Well you start off with nothing. Then you get more information, like gender, (analogous to first probability revision) which you build in to your initial mental picture = P(Dz|Findings in first 5 minutes). The important “findings” worthy of more formal study and quantitative analysis are 1) decision rules, and 2) single findings that have potentially giant dx odds ratios (eg febrile pt is from Congo in 2019), or are risky (eg central venous pressure), or expensive (imaging, lab). These are the tests that sometimes get published with LRs, making the assumption that you use them wisely, and often in tables - when there is a lot of heterogeneity, eg by sex. Not unlike the HR in an RCT done in a population not like your patient. I’ll grant you that the idea of tabulating compendia of LRs as if they were constant properties of a given test/dz couple has faltered in the commercial sense: I think that the book “Decision making in imaging” is probably out of print, and certainly out of date, but mainly because of the march of progress, i.e. the moving target of technology assessment in the modern era.

1 Like

It’s important to distinguish between sensitivity/specificity and predictive value. Sens/spec have a role, but in screening, where the objective is to winnow out the people with the problem from a clinical population. However, if you are dealing with decisions about individual patients, then they are not a great deal of help.

For example, nuchal translucency scanning in pregnancy was only 72% sensitive and 96% specific. The positive predictive value was just 5·3%. But here’s the thing : the negative predictive value was 99·9%. Because it’s non-invasive, it can winnow down your original population by about 95%. The remaining 5% need to be reassured that most positive NT scans are false positives, and some of them will certainly go forward for more invasive testing.
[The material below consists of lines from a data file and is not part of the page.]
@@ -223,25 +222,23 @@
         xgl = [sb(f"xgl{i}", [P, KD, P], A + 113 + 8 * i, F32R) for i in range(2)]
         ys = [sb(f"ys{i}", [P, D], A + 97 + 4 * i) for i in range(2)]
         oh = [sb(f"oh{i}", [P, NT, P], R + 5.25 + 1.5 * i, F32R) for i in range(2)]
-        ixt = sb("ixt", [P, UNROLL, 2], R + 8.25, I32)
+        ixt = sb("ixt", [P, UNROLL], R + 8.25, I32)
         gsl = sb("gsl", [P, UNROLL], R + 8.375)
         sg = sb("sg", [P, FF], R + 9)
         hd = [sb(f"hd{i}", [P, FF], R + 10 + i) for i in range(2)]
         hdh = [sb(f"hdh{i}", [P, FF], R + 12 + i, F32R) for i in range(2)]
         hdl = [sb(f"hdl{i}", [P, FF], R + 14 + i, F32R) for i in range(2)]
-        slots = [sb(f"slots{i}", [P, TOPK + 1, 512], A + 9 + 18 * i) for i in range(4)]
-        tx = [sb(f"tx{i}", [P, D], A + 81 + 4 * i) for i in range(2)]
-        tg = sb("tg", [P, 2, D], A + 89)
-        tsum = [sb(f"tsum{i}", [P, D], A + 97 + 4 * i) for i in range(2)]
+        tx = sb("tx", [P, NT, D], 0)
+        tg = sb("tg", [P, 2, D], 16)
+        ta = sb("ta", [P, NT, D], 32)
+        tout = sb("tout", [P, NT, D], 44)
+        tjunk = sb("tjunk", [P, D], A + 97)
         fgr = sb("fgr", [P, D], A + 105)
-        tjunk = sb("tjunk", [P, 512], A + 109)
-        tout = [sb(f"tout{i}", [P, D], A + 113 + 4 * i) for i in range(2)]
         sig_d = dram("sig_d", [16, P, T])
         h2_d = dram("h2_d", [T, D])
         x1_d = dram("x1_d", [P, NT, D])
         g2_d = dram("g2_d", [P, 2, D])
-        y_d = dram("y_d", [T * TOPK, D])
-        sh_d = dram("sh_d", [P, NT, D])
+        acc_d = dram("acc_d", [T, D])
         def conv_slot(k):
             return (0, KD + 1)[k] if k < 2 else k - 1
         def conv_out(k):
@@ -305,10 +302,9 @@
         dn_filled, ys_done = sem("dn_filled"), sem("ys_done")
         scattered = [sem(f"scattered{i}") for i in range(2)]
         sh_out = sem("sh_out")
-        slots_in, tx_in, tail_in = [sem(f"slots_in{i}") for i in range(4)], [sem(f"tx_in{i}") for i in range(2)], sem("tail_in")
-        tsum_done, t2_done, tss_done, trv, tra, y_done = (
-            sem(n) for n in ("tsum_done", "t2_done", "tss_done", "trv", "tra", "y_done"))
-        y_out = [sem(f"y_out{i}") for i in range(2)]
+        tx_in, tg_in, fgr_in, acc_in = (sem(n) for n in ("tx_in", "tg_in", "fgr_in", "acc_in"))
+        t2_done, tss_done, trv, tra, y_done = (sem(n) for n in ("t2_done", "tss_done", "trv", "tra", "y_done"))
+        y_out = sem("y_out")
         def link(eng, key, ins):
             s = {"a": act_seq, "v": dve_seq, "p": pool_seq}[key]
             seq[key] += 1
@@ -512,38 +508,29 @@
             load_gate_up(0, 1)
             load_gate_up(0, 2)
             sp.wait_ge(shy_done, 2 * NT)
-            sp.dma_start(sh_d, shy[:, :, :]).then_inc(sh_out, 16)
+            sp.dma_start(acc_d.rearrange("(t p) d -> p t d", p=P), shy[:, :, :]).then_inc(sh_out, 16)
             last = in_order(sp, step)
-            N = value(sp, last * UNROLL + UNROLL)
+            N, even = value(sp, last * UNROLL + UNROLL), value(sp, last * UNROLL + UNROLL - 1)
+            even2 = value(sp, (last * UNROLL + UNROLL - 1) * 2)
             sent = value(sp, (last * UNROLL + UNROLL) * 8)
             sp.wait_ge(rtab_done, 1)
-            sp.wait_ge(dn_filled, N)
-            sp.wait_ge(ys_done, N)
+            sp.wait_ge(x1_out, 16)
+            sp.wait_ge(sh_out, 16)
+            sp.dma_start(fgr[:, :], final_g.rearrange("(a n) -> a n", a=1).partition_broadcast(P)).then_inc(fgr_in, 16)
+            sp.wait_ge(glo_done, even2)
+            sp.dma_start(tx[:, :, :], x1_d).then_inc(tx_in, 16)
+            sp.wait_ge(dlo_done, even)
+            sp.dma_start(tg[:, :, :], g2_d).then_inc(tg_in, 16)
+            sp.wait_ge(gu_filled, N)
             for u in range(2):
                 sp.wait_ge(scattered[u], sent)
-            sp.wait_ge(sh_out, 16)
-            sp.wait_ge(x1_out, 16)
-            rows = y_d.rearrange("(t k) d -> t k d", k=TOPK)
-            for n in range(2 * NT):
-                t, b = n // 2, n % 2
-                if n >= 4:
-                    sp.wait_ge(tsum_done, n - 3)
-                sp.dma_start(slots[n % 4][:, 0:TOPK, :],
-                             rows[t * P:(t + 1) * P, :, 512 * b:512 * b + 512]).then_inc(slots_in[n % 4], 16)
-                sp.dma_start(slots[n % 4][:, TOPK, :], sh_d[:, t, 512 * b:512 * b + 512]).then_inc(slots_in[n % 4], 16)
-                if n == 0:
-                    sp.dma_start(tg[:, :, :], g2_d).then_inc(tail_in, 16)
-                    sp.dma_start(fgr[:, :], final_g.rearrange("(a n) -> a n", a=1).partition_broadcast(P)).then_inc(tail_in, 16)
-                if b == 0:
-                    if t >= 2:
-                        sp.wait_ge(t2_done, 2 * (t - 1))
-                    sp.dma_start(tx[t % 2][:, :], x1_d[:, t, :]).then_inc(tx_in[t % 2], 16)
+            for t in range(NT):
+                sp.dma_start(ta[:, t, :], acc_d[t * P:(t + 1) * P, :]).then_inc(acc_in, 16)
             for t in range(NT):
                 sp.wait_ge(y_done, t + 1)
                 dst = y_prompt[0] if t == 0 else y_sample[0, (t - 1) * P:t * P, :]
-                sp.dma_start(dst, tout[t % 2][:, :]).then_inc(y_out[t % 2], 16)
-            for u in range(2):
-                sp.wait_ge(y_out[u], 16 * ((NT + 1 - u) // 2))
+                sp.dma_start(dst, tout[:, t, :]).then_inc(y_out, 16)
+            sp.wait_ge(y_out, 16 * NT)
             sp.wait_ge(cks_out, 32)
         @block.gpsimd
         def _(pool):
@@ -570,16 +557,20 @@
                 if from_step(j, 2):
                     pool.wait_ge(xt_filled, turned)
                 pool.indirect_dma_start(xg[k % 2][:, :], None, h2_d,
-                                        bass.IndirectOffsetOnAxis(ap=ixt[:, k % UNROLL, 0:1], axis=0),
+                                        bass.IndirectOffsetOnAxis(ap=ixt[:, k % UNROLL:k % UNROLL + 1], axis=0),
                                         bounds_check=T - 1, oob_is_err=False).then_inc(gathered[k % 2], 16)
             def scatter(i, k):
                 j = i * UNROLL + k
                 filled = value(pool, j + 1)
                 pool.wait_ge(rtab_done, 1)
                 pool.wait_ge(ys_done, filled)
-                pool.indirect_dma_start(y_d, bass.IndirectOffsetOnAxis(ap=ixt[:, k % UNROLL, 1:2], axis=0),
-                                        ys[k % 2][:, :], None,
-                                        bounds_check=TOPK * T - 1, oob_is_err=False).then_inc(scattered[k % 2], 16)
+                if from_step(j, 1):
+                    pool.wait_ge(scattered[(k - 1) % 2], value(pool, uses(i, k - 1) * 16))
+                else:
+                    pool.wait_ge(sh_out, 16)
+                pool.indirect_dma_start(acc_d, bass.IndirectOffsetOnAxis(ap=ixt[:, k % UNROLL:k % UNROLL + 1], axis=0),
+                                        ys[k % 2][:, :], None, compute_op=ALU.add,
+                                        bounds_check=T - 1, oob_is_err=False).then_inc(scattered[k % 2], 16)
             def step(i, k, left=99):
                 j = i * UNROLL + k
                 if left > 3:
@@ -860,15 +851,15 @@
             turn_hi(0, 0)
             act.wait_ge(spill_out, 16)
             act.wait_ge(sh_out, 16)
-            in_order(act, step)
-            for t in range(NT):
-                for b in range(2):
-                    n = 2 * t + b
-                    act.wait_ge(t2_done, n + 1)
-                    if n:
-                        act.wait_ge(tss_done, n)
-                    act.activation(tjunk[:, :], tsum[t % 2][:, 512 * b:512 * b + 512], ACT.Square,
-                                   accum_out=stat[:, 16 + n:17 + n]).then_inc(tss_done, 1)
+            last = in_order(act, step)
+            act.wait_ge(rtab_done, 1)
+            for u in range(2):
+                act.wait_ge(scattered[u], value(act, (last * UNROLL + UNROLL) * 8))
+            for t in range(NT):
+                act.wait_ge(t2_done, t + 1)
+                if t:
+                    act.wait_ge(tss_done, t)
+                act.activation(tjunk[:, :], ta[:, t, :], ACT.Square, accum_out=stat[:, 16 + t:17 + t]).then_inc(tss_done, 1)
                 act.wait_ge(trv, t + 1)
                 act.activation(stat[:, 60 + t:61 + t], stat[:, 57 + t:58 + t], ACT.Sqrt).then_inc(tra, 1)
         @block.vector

However, the value of the test lies in its ability to give a high degree of reassurance to those 95% of couples with negative scans.

So perhaps sens/spec are getting criticised for doing a job poorly that they are not meant to do at all.

It’s also worth noting that statisticians operate on what Gerd Gigerenzer calls “The God Model” where all relevant information is available simultaneously and there are computational resources to fit it into a prediction model. In real life, information is generally available sequentially. A patient presenting with chest pain will present with information about age and sex right away, and getting an ECG done is quick. If the ECG shows an MI, then treatment must be initiated immediately, without waiting to see what the cardiac enzymes look like. So clinical decision making tends to operate on a frugal tree model, where decisions are made by examining the predictive factors one at a time.

In this respect, what many statisticians need to learn is how clinical decisions are made. Otherwise we will build endless ‘hobby’ models that will never really impact on clinical practice. I say this rather gloomily, reflecting that after 50 years of functions to estimate cardiovascular risk, a very large proportion of people are being managed ‘sub-optimally’ (a medical term indicating the sort of train wreck that you shouldn’t discuss aloud in front of the patient or their grieving relatives).


Well said Ronan. On the possible use of sens and spec for screening, I have doubts even there. I think that pre- and post-test probabilities of disease are simpler concepts and more directly actionable.